On the other hand, Yahya Lababidi, an Egyptian author with Palestinian roots, labelled the role of social media “indispensable” as it enables people to learn, unite and protest. “Even thousands of Israel’s [voices] cannot compete with the terrible truths of dying children and the irrefutable images of death and destruction in Gaza,” he said. “Or the apocalyptic visions of destruction of homes, schools and villages. Or the heartrending reality of hundreds of thousands [of people] displaced without a home because of this carnage.”

Pakistani child activist also uses social media to express her opinion on global issues frequently. PHOTO COURTESY TWITTER AND INSTAGRAM

Even though Twitter had played an important role during the eight-day Operation Pillar on Defense in 2012 as well when IDF forces had attacked the Gaza strip, its intensity was far greater this time. Even the two warring factions, IDF and Hamas, posted updates, tweets and videos in an attempt to win hearts and minds.

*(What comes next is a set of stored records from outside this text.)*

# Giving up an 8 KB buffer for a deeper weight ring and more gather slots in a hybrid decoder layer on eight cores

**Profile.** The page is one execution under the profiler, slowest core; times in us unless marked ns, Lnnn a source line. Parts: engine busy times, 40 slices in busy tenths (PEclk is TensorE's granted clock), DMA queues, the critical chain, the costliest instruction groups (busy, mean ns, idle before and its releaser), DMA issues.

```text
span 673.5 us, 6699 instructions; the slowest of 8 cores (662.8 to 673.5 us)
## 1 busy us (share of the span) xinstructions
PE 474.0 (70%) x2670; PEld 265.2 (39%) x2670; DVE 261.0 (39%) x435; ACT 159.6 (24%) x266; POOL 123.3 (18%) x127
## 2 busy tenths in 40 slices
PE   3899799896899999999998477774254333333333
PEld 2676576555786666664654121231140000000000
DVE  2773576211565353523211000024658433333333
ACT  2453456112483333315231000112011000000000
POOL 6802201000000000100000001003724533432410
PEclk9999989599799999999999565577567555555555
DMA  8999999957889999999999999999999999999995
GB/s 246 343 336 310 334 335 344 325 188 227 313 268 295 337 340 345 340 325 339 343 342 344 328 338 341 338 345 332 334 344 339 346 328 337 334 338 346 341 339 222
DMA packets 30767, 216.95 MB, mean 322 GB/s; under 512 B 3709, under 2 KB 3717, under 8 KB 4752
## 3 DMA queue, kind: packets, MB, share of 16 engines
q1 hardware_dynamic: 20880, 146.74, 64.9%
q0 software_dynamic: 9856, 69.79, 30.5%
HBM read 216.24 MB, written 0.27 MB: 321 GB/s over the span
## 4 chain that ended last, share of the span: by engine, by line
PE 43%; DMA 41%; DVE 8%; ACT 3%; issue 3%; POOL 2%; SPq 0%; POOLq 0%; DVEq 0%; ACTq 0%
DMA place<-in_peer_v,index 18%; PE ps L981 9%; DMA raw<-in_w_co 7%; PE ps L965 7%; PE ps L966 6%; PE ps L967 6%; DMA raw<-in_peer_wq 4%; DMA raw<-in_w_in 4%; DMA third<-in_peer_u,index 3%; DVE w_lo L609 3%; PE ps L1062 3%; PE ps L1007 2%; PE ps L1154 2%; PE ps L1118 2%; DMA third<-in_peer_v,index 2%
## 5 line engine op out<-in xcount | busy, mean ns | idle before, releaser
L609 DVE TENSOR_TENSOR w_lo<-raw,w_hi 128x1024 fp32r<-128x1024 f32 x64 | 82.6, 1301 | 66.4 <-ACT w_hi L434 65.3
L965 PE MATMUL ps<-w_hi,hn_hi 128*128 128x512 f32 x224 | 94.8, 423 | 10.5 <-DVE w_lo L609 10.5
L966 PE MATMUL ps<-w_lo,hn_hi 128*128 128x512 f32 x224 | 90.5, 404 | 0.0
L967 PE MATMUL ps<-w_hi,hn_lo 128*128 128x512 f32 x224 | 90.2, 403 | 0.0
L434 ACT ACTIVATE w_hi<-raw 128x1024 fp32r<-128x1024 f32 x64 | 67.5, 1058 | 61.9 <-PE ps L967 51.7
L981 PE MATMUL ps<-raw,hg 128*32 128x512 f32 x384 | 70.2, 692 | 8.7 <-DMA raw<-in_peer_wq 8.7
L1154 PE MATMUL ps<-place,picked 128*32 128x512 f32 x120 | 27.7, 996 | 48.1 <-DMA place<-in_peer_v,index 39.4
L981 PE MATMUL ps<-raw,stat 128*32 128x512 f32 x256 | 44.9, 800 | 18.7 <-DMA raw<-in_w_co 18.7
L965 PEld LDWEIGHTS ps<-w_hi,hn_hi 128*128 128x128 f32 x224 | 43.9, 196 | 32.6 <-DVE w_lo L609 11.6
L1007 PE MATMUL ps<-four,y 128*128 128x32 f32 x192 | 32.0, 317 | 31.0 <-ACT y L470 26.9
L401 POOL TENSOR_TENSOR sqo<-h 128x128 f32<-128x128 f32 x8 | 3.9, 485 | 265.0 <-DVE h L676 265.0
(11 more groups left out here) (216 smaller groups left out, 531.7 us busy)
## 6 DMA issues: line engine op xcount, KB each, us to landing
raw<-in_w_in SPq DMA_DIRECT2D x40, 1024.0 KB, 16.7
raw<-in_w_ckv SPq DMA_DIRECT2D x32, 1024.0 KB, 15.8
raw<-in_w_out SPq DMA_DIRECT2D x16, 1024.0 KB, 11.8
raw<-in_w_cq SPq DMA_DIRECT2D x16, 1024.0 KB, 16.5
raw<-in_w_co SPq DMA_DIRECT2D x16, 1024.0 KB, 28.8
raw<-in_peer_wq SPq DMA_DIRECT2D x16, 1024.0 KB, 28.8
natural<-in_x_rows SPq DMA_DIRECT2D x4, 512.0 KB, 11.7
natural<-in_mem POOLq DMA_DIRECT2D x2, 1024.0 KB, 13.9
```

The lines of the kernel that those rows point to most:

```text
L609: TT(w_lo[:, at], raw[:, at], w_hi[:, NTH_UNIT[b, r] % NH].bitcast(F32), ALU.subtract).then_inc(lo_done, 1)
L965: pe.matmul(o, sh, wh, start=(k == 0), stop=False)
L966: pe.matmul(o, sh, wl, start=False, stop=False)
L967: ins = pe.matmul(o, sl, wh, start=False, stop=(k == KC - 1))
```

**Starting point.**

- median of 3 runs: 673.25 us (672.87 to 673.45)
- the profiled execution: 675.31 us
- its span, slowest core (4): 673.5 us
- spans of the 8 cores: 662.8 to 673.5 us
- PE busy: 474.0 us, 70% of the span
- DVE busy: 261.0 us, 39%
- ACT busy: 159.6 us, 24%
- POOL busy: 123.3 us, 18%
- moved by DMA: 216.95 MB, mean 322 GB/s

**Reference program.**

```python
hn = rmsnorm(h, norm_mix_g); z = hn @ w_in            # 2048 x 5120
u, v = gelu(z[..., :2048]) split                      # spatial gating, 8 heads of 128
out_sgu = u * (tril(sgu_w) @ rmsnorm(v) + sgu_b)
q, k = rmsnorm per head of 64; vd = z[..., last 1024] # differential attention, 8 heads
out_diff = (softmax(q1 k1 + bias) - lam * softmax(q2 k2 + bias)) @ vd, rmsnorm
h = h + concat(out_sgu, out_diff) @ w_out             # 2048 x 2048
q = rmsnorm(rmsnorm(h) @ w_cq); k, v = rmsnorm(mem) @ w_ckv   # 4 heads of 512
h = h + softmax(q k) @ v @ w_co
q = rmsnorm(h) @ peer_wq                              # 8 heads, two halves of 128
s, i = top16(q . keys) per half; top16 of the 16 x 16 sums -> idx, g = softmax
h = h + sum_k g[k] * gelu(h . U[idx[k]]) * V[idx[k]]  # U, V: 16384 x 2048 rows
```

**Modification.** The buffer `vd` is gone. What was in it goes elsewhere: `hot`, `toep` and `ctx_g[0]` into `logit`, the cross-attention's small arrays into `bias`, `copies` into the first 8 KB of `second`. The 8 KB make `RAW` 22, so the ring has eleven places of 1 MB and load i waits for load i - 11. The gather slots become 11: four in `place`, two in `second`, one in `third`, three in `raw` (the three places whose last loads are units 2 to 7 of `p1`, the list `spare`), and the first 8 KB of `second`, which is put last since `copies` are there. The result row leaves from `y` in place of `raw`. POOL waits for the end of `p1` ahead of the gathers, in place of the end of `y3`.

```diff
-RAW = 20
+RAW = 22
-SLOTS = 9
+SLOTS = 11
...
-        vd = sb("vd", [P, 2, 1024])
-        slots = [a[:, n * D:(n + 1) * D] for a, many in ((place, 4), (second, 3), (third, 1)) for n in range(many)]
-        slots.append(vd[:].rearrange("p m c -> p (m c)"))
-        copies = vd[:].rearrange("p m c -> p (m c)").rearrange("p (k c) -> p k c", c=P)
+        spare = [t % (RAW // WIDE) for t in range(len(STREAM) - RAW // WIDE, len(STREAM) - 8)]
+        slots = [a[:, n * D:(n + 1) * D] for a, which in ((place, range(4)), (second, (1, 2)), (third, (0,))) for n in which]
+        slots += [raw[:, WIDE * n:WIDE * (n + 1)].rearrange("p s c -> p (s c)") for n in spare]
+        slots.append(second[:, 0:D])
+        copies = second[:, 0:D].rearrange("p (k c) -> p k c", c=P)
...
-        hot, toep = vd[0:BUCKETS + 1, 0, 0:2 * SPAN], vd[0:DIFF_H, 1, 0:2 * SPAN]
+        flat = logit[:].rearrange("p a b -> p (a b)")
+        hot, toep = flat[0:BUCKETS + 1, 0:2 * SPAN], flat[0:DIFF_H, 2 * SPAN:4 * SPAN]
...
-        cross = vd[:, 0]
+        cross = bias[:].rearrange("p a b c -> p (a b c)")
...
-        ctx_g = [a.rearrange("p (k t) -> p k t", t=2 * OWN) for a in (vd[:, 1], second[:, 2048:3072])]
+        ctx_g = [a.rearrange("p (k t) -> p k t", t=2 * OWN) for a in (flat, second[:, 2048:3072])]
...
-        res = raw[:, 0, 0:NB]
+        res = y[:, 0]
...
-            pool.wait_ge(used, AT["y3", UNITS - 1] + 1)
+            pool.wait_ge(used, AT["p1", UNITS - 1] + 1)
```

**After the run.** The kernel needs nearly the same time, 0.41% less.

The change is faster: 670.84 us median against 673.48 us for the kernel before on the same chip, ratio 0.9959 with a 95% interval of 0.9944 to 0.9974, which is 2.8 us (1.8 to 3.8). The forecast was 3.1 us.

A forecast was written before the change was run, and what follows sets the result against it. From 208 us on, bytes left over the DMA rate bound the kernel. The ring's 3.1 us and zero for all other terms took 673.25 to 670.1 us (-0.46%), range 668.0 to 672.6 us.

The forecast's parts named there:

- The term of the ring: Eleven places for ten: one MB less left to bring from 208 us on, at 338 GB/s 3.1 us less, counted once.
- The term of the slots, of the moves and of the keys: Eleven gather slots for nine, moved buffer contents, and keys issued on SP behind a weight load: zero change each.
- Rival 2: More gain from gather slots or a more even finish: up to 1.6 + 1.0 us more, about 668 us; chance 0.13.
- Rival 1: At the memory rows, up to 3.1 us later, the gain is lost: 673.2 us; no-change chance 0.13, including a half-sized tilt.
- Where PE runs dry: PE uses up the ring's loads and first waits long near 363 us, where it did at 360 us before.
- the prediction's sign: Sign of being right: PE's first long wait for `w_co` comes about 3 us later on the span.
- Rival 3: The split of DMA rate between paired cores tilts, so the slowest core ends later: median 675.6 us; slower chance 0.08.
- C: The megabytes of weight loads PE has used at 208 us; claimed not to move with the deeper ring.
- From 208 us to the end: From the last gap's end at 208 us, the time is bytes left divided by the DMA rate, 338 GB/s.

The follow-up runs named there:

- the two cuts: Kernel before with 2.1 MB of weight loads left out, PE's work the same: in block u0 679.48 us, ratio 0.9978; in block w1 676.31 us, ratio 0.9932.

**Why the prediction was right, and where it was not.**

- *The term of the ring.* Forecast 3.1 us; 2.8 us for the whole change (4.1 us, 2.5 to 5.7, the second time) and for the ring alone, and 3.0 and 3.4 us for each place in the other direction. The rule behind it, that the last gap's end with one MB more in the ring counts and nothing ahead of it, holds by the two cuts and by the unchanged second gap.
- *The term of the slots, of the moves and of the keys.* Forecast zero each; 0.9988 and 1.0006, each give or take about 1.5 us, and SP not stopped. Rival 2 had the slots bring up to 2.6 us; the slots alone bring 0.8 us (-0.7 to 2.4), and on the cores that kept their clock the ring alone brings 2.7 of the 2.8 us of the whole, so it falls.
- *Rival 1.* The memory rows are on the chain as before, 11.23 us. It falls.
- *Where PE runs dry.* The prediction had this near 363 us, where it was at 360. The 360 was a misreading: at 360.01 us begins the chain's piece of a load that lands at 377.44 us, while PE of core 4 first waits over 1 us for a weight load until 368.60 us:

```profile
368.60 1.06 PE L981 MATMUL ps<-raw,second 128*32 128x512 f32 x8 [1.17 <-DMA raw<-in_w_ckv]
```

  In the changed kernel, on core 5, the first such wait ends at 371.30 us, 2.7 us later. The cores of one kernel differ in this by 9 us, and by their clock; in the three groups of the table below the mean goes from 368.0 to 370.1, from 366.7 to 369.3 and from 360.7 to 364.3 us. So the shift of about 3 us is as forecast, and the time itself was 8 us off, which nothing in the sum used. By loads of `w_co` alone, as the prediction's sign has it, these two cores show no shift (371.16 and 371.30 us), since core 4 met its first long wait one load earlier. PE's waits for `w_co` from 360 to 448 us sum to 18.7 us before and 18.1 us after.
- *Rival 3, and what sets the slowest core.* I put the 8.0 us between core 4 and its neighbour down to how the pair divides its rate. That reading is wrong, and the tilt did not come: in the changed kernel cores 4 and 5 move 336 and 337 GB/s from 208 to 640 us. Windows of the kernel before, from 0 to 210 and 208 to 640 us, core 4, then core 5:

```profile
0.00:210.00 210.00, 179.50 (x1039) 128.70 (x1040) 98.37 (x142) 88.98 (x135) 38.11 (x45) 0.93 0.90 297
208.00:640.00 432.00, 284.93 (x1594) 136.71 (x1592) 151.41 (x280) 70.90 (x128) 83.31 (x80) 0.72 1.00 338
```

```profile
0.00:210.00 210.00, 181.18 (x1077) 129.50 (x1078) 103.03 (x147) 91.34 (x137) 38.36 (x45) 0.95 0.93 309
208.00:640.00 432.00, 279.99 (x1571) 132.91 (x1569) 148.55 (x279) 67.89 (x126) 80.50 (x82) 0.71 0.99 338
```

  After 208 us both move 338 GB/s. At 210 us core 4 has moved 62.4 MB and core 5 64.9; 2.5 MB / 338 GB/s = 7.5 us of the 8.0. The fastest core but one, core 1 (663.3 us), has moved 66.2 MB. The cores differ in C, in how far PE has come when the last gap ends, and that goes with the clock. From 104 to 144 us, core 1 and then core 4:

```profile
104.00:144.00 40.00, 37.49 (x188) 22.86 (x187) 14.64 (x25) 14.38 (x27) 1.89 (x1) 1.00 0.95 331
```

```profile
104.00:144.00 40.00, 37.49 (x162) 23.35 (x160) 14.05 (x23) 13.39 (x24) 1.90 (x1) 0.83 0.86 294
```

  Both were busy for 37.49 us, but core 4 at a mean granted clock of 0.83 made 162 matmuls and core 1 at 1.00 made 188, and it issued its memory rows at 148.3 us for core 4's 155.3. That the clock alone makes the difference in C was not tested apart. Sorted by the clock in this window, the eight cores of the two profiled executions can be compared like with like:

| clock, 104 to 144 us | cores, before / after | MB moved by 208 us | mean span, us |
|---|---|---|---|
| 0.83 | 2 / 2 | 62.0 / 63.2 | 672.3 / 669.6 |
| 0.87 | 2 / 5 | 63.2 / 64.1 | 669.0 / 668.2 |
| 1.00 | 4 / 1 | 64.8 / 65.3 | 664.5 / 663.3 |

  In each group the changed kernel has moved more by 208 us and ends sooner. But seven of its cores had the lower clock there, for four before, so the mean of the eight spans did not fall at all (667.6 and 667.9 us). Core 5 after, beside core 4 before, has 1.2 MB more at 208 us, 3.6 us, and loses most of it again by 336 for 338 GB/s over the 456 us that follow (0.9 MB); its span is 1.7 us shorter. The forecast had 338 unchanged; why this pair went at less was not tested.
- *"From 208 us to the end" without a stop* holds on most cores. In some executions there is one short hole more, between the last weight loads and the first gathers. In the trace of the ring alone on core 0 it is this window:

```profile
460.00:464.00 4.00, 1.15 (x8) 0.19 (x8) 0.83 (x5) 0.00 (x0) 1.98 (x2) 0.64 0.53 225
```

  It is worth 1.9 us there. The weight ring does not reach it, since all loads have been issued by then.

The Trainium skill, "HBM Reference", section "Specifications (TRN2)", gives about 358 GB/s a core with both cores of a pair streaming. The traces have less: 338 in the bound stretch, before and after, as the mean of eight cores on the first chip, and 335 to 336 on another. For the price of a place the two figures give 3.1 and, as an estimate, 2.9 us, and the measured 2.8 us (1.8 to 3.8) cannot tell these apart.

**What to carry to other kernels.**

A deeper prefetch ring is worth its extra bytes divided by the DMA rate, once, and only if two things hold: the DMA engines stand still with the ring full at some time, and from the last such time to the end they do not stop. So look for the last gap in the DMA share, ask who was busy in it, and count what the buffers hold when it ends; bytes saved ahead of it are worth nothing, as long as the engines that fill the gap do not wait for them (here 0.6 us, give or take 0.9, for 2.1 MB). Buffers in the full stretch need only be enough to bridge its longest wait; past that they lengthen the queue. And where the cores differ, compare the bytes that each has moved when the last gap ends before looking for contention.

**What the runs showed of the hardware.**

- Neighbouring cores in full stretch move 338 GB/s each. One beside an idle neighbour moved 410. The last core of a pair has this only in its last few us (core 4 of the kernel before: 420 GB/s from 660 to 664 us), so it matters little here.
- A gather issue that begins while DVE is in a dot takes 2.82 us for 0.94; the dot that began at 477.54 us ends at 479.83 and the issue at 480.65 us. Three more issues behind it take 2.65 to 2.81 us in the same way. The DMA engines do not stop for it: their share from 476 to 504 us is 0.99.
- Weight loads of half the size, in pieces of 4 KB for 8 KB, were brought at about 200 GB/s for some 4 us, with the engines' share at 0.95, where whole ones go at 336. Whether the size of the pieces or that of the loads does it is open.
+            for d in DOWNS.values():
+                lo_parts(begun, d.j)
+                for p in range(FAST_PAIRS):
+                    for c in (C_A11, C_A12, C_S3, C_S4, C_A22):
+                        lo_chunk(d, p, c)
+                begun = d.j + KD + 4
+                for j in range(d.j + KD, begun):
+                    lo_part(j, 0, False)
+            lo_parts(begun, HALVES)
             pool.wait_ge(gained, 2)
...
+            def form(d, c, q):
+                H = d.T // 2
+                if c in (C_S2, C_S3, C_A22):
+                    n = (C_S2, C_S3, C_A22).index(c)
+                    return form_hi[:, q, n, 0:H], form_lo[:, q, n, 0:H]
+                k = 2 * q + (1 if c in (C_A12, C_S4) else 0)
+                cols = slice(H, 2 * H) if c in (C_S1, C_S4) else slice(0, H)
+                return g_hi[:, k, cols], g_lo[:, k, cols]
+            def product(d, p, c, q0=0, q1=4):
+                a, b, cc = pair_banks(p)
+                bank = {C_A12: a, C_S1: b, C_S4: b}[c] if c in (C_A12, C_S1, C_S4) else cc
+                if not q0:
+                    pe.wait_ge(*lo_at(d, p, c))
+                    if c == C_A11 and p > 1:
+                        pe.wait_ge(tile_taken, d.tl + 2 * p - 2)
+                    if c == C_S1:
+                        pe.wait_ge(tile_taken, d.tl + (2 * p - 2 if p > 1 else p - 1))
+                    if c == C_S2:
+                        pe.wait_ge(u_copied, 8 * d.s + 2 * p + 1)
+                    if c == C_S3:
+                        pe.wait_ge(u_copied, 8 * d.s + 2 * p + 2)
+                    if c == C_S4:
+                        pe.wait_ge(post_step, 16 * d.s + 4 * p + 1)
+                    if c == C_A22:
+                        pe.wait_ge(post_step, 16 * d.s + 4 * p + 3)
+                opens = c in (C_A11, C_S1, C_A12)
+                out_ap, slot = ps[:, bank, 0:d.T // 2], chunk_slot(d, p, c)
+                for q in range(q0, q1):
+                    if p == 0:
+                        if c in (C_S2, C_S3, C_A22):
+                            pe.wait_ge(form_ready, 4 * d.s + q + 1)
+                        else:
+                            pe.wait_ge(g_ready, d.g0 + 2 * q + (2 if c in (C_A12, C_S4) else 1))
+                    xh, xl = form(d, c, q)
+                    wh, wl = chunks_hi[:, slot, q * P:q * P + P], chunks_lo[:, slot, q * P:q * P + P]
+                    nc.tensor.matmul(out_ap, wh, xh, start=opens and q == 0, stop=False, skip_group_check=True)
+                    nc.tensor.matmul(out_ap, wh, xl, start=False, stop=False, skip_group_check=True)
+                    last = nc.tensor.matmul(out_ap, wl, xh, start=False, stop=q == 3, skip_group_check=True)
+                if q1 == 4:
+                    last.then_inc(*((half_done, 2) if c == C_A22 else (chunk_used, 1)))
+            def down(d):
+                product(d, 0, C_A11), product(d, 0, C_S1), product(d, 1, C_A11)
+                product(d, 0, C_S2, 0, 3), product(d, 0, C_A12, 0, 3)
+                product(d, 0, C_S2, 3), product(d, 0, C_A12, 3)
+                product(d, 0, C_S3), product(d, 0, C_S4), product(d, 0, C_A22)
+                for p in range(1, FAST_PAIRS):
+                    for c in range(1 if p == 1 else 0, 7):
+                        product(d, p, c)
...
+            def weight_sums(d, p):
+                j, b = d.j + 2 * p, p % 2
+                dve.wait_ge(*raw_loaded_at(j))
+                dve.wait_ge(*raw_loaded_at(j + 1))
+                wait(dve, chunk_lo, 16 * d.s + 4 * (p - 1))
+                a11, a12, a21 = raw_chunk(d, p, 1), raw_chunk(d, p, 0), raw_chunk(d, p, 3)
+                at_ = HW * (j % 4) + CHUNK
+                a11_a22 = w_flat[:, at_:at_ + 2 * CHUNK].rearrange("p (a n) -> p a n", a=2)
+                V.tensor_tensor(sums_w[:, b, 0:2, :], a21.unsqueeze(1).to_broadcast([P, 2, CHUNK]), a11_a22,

This picture that made rounds on social media incorrectly identified this girl as Nigerian. Her tears were also photoshopped.  PHOTO COURTESY TWITTER AND INSTAGRAM

The impact of social media has not just been limited to the Gaza conflict. Previously, the protests that broke out all across the Muslim world from 2010 to 2012 were also widely documented on Facebook, Twitter, YouTube and Instagram. The death and destruction that has ravaged Syria for the past three years also made its way to eyes and ears across the world due to these platforms. The plight of the 276 schoolgirls that were kidnapped by Boko Haram in Nigeria also picked up momentum through social media. Despite attempts by the government to control information, images, tweets and videos coming out of Hong Kong these days has given the world an insight into the country’s struggle for democracy. In Pakistan, tweets and Facebook videos have been used as evidence against the alleged rigging of the 2013 elections and to solicit support in favour of and against political parties.

Not all news is good news

Any powerful tool, if used excessively or without checks and balances, has the potential to backfire. Social media is no exception. While it has filled up the information gaps that may be overlooked (consciously or otherwise) by traditional media outlets and made it impossible for those in power to control or distort news to serve their agendas, it can also lead to misinformation, panic and hatemongering.

A snap shot of Instagram posts expressing solidarity with the people of Gaza. PHOTO COURTESY TWITTER AND INSTAGRAM

The speed at which information is transmitted in the virtual world often makes it difficult to distinguish between facts and speculation. For example, an image of a girl with tears in her eyes that was circulated widely on social media during the ‘Bring Back Our Girls’ campaign eventually turned out to be fake. The girl in the picture was not from Nigeria and her tears were photoshopped. By the time this loophole was pointed out, celebrities such as Chris Brown, Kim Kardashian and even the US embassy in Madrid had already shared the image. Similarly, pictures of Syrian war victims were also circulated widely on social media, captioned as victims of Israeli violence. Jon Snow, an anchor on Channel 4, also tweeted the picture of a Syrian child mistaking him for a child in Gaza and apologised for the error later.